Ultima giornata del Capitolo

Siamo giunti all’ultimo giorno del Capitolo intermedio e questa mattina la celebrazione eucaristica ha avuto luogo nel santuario centrale di tutta la Terra Santa e della cristianità: il Santo Sepolcro. La santa Messa commemorava proprio la Dedicazione di questa Basilica che è stata presieduta dal padre Custode: davanti alla tomba vuota ha ricordato che fin dal 1333 i Frati Minori si trovano qui per custodire, dimorare e celebrare. Tali azioni descrivono proprio la vocazione e la missione dei “frati della corda”, così come anticamente venivano chiamati i frati dalla gente del luogo. Ha aggiunto che custodire significa annunziare il mistero pasquale nella sua interezza, dimorando e cioè vivendo in Dio per poterlo donare ai fratelli e alle sorelle bisognosi di ricevere parole di speranza. Infine la celebrazione deve rappresentare il modo incessante di lodare Dio per avere dato inizio ad un mondo nuovo, ad una nuova creazione.

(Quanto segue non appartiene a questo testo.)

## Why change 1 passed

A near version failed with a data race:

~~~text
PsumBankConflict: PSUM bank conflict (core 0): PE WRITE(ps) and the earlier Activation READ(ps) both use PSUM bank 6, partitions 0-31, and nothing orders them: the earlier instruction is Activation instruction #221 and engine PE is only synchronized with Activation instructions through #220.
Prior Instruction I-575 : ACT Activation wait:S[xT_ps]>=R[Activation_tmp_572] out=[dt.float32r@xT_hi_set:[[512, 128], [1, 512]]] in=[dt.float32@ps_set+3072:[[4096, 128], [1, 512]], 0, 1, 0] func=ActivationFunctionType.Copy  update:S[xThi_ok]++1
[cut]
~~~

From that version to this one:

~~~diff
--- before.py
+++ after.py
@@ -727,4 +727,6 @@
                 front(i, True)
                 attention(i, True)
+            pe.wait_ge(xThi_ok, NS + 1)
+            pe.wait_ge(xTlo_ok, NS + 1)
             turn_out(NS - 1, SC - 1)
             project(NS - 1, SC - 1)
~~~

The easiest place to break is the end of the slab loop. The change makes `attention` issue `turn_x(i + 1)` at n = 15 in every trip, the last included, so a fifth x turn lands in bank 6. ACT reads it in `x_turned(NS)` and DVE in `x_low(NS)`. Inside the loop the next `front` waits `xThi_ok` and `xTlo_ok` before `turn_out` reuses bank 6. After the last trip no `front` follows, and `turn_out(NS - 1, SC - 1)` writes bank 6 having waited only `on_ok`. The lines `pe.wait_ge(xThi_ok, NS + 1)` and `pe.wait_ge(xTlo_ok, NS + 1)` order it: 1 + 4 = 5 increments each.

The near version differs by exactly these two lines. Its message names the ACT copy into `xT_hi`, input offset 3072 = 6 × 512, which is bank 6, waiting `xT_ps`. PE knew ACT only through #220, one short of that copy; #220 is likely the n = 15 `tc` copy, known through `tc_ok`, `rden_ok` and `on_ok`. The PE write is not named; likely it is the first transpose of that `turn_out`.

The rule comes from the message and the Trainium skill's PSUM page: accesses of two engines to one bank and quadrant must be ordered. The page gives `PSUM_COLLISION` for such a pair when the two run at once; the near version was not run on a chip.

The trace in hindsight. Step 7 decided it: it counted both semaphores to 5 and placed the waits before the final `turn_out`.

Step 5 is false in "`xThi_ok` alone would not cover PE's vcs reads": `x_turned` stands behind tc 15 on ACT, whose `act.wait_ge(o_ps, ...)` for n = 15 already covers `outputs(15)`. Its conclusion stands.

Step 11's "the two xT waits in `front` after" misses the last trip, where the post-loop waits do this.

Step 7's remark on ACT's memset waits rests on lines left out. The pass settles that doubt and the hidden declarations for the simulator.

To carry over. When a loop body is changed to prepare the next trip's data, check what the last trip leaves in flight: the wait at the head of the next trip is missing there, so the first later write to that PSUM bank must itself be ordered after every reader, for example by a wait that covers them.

I frati si sono quindi spostati nella sala capitolare per concludere i lavori; nella prima sessione sono state votate e approvate le decisioni. In un secondo momento è stato proposto e corretto il testo del messaggio conclusivo del Capitolo. Nel pomeriggio la sessione conclusiva è iniziata con la firma da parte di tutti i Capitolari sui documenti a cui ha fatto seguito un intenso momento di preghiera di ringraziamento. Il padre Custode, prima di dichiarare concluso ufficialmente il Capitolo ha invitato i frati a compiere un gesto di devozione alla Parola, che è stata al centro della sala capitolare per l’intera durata dei lavori, mentre ricevevano il documento finale che porteranno nelle loro fraternità. Per tutti è stato un giorno ricco di emozioni; ora al Discretorio spetta il compito di attuare quanto detto, ascoltato e Capito(lo)!